Find the line containing "Tail qb 2 starts" in the records below. Copy exactly that line and each one after it, ending at the line containing "11. Groups in", and nothing more.

[Start of Attachment]

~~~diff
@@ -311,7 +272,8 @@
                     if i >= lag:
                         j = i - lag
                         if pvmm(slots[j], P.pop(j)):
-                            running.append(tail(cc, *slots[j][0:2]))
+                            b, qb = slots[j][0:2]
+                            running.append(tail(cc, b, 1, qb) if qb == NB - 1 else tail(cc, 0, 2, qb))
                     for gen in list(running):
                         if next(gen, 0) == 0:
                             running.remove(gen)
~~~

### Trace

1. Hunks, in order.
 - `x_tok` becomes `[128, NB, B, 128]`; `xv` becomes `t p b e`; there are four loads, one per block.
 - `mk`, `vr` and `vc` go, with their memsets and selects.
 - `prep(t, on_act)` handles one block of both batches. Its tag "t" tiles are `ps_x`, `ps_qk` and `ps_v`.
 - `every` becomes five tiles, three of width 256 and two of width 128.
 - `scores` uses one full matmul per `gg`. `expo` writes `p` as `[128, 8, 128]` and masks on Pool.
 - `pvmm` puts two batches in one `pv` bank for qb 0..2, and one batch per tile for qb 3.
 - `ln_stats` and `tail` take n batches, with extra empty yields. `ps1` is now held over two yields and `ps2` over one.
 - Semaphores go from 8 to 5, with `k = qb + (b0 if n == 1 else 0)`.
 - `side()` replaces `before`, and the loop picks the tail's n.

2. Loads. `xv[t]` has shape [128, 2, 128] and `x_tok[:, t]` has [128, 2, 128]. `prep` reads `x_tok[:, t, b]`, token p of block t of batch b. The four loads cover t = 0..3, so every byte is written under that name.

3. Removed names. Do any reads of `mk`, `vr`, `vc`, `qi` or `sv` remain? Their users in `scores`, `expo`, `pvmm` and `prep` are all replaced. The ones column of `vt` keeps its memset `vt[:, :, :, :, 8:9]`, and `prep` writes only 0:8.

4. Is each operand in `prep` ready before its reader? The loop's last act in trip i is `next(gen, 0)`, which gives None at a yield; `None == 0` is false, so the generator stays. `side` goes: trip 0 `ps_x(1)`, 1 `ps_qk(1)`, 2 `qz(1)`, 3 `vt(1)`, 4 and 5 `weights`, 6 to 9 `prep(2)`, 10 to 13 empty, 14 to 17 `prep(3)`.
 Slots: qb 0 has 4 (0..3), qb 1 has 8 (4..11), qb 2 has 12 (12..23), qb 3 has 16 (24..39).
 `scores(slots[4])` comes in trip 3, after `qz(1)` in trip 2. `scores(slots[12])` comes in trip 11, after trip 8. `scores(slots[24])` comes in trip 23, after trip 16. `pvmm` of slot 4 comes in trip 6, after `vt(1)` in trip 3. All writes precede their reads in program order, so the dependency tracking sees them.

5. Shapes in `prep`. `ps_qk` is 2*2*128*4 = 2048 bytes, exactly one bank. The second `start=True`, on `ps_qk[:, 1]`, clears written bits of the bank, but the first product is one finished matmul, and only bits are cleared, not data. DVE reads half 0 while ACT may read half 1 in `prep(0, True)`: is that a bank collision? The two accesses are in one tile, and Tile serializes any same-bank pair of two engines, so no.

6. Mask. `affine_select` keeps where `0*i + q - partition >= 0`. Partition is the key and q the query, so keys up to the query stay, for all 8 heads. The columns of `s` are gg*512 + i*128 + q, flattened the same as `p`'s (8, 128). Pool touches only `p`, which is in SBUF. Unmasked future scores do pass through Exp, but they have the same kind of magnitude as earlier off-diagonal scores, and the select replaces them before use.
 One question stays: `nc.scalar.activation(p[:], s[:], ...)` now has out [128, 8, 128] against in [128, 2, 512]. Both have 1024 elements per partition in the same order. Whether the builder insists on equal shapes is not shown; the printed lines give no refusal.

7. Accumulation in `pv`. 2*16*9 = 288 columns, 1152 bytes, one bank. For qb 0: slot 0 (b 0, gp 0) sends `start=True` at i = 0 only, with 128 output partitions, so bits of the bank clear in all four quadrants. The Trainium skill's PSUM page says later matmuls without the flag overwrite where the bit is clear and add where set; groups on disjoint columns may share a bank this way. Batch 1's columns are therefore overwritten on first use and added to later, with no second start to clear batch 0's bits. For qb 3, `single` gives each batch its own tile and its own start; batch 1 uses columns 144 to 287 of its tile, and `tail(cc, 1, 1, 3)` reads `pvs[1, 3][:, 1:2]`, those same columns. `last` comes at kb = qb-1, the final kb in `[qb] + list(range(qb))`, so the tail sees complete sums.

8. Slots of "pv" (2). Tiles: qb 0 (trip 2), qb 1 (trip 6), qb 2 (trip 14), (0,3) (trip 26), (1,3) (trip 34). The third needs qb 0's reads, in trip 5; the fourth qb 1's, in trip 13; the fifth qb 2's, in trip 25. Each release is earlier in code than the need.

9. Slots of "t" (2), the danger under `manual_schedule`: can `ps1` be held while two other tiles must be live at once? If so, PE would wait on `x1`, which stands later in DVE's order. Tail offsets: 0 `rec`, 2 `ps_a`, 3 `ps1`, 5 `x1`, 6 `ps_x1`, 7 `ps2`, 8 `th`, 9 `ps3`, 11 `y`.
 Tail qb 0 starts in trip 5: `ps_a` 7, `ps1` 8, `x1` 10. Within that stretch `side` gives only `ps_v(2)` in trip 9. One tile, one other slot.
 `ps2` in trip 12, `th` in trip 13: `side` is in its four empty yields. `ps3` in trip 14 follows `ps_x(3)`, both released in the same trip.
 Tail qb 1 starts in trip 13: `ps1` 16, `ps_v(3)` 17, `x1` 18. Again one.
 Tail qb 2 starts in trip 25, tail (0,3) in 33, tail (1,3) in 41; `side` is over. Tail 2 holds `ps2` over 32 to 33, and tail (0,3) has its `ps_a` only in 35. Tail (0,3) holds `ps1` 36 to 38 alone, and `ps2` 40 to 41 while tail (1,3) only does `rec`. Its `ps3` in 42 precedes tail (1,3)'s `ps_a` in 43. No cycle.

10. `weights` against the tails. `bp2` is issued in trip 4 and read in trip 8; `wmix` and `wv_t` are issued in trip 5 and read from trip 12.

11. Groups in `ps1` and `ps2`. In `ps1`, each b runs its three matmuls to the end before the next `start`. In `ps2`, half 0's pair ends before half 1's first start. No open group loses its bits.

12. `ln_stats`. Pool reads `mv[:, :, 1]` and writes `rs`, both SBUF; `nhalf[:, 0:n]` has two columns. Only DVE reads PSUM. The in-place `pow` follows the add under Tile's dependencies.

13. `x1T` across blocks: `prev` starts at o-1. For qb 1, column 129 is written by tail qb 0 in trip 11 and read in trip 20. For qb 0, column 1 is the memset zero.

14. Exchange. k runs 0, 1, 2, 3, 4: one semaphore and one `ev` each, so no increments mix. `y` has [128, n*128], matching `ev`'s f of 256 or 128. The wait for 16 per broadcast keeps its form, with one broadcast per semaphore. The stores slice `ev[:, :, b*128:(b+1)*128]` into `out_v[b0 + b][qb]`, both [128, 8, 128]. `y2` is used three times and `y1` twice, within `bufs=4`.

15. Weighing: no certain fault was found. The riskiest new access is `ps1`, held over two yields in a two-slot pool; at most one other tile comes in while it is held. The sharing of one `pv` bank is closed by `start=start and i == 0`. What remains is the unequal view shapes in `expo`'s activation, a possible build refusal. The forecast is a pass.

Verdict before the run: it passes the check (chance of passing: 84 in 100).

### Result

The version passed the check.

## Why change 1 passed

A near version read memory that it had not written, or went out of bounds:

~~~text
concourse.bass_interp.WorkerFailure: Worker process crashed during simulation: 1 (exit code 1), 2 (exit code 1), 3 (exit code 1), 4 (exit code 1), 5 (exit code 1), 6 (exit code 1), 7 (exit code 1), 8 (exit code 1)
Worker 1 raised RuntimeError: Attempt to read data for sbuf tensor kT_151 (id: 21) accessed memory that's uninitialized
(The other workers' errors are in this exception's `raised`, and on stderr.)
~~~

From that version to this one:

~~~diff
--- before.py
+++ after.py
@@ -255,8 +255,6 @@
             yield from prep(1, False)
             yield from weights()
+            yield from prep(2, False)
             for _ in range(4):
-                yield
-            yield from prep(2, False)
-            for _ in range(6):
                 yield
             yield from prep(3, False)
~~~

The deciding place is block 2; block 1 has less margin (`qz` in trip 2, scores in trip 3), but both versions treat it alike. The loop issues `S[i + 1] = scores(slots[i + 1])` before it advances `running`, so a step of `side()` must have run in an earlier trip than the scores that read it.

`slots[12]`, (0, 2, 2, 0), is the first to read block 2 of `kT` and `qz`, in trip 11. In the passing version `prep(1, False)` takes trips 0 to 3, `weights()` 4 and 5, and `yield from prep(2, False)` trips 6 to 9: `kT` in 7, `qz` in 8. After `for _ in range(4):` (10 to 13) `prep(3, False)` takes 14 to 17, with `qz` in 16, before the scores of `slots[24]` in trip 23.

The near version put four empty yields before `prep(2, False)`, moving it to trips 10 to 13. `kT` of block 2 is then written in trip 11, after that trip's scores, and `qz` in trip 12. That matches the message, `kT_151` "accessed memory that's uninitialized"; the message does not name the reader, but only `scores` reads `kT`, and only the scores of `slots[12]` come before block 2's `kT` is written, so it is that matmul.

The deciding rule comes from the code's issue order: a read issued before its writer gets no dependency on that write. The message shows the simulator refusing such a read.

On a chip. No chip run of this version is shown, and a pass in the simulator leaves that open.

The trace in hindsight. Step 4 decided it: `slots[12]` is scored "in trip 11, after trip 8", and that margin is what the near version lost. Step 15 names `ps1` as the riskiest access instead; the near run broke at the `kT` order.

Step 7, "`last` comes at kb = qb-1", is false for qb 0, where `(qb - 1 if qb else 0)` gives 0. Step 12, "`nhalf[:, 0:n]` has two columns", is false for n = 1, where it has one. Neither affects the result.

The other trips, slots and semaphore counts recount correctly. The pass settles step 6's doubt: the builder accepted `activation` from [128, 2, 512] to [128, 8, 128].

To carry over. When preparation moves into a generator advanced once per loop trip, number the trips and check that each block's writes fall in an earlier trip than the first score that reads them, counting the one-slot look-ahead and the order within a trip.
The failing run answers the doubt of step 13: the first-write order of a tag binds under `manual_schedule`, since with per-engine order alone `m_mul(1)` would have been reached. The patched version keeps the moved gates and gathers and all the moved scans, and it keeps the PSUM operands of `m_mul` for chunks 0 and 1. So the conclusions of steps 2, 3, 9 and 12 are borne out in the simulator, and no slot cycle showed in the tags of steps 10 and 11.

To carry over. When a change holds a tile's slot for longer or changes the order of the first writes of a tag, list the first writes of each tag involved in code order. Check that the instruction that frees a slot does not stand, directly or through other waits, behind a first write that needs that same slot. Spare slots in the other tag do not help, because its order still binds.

[End of Attachment]
[Start of Attachment]

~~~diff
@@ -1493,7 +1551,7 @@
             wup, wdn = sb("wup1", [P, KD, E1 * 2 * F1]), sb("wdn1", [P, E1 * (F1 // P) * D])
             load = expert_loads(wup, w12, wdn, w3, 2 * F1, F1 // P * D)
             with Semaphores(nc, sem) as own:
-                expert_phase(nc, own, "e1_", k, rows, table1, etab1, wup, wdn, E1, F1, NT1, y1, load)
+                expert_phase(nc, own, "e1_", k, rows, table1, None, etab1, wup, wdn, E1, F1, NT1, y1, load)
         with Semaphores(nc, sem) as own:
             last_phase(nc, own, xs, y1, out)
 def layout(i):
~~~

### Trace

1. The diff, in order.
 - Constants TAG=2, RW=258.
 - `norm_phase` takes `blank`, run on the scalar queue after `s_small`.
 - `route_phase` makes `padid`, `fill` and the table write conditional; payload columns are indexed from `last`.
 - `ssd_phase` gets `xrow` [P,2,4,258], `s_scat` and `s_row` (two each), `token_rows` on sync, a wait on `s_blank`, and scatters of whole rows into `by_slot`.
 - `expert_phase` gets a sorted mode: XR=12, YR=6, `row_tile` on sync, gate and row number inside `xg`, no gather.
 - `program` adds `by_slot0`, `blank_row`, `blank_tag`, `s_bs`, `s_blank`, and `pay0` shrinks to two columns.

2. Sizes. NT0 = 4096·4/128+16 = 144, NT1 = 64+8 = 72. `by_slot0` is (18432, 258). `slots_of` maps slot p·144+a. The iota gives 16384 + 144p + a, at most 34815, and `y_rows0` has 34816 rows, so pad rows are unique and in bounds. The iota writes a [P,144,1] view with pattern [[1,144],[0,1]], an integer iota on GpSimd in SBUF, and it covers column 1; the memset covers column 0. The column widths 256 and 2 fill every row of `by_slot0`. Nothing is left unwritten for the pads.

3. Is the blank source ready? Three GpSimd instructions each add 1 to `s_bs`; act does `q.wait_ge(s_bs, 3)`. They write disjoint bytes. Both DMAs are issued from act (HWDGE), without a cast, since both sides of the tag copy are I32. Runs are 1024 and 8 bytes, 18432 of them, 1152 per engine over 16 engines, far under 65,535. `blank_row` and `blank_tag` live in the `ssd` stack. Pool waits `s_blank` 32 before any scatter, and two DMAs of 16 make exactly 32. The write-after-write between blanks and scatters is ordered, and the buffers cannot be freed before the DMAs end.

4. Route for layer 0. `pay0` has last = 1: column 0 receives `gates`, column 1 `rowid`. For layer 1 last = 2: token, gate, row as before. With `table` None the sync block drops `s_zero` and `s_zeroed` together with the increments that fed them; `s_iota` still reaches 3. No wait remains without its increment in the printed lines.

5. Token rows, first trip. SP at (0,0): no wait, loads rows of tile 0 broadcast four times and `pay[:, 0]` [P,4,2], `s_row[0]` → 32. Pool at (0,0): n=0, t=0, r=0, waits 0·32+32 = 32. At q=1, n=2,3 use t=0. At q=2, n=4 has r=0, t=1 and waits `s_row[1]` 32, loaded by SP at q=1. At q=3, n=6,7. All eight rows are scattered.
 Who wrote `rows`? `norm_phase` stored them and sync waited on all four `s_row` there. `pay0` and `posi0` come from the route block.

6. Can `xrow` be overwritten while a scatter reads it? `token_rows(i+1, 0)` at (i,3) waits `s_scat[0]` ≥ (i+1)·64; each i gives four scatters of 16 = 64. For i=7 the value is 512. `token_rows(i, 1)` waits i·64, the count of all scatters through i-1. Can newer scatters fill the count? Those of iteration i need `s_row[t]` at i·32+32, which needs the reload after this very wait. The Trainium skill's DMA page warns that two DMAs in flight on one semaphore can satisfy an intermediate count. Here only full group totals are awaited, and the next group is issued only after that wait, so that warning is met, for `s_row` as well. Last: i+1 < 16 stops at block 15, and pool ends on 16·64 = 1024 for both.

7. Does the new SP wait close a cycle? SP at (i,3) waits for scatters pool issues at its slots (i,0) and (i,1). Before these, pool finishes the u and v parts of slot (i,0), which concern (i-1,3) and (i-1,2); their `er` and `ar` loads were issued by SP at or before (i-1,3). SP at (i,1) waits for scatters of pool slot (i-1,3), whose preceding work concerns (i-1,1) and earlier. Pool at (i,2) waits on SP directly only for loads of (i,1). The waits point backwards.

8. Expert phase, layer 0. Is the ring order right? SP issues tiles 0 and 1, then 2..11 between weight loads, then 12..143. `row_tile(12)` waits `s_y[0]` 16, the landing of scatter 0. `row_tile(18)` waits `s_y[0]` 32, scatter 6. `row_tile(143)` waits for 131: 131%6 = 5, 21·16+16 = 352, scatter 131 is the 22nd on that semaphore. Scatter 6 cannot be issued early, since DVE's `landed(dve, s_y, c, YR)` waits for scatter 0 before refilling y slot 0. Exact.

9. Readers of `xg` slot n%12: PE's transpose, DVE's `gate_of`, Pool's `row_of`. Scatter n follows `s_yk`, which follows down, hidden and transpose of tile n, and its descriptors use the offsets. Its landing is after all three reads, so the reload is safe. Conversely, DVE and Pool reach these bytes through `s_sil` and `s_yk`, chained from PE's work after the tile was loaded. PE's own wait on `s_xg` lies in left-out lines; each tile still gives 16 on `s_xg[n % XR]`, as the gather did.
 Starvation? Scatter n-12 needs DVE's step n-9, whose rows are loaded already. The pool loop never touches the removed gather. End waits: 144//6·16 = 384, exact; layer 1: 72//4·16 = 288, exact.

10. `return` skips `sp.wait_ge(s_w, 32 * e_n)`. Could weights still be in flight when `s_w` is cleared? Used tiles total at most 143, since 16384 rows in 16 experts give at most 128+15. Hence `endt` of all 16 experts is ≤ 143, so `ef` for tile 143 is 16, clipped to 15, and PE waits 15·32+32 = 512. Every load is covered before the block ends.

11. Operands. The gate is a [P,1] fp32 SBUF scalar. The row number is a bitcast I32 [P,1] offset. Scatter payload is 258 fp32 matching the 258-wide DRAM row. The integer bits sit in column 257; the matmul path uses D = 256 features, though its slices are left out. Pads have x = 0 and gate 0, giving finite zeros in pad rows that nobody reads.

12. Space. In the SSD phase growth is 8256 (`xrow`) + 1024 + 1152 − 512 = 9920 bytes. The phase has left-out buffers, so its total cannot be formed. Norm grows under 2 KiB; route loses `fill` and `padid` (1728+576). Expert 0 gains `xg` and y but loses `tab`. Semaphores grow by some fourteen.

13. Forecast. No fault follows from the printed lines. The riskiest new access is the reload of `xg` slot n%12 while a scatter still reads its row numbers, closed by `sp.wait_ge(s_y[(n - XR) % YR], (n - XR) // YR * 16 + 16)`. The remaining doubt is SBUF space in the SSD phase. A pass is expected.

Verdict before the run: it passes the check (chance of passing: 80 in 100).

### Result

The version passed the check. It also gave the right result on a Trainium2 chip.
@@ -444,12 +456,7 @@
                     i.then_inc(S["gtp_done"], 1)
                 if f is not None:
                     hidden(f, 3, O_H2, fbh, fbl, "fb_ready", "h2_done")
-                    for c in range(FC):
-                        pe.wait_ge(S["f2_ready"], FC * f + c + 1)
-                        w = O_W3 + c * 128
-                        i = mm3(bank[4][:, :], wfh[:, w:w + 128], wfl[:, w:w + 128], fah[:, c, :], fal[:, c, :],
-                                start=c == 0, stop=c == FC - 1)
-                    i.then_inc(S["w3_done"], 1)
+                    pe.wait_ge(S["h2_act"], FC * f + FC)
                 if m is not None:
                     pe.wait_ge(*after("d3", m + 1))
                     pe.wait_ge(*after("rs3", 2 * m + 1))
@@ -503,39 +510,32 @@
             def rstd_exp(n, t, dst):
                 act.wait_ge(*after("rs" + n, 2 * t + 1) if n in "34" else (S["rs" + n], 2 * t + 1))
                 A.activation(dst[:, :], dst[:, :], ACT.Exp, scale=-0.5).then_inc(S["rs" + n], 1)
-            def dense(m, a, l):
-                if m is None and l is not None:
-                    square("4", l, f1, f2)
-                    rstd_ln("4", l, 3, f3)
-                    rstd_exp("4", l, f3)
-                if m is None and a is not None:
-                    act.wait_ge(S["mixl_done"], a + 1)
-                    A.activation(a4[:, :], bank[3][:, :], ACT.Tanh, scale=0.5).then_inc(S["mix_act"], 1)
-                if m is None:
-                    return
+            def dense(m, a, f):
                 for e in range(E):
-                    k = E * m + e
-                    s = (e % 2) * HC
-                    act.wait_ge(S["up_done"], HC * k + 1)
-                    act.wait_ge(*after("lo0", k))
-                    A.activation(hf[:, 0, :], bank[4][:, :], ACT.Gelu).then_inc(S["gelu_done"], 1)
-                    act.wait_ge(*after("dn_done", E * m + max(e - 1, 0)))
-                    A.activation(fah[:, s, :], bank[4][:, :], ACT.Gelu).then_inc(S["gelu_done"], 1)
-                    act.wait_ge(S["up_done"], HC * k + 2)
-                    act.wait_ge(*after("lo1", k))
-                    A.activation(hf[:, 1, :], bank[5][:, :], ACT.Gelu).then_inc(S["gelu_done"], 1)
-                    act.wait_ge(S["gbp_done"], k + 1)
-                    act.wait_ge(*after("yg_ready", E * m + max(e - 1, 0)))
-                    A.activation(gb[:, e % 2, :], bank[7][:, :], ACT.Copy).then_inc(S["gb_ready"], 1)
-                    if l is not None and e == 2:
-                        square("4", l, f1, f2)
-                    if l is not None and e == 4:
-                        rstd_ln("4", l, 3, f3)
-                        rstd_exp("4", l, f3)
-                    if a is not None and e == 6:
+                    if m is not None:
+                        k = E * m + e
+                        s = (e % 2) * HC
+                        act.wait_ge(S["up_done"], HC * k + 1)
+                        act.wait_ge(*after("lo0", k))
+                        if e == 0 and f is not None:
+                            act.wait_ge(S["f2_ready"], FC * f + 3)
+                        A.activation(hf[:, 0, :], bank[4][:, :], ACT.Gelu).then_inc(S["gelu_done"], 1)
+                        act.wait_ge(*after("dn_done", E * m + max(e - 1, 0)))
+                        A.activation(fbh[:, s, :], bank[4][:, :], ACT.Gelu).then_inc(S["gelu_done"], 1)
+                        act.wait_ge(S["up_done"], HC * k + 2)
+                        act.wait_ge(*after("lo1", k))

[End of Attachment]

# Exercise answer
 Tail qb 2 starts in trip 25, tail (0,3) in 33, tail (1,3) in 41; `side` is over. Tail 2 holds `ps2` over 32 to 33, and tail (0,3) has its `ps_a` only in 35. Tail (0,3) holds `ps1` 36 to 38 alone, and `ps2` 40 to 41 while tail (1,3) only does `rec`. Its `ps3` in 42 precedes tail (1,3)'s `ps_a` in 43. No cycle.

10. `weights` against the tails. `bp2` is issued in trip 4 and read in trip 8; `wmix` and `wv_t` are issued in trip 5 and read from trip 12.

11. Groups in `ps1` and `ps2`. In `ps1`, each b runs its three matmuls to the end before the next `start`. In `ps2`, half 0's pair ends before half 1's first start. No open group loses its bits.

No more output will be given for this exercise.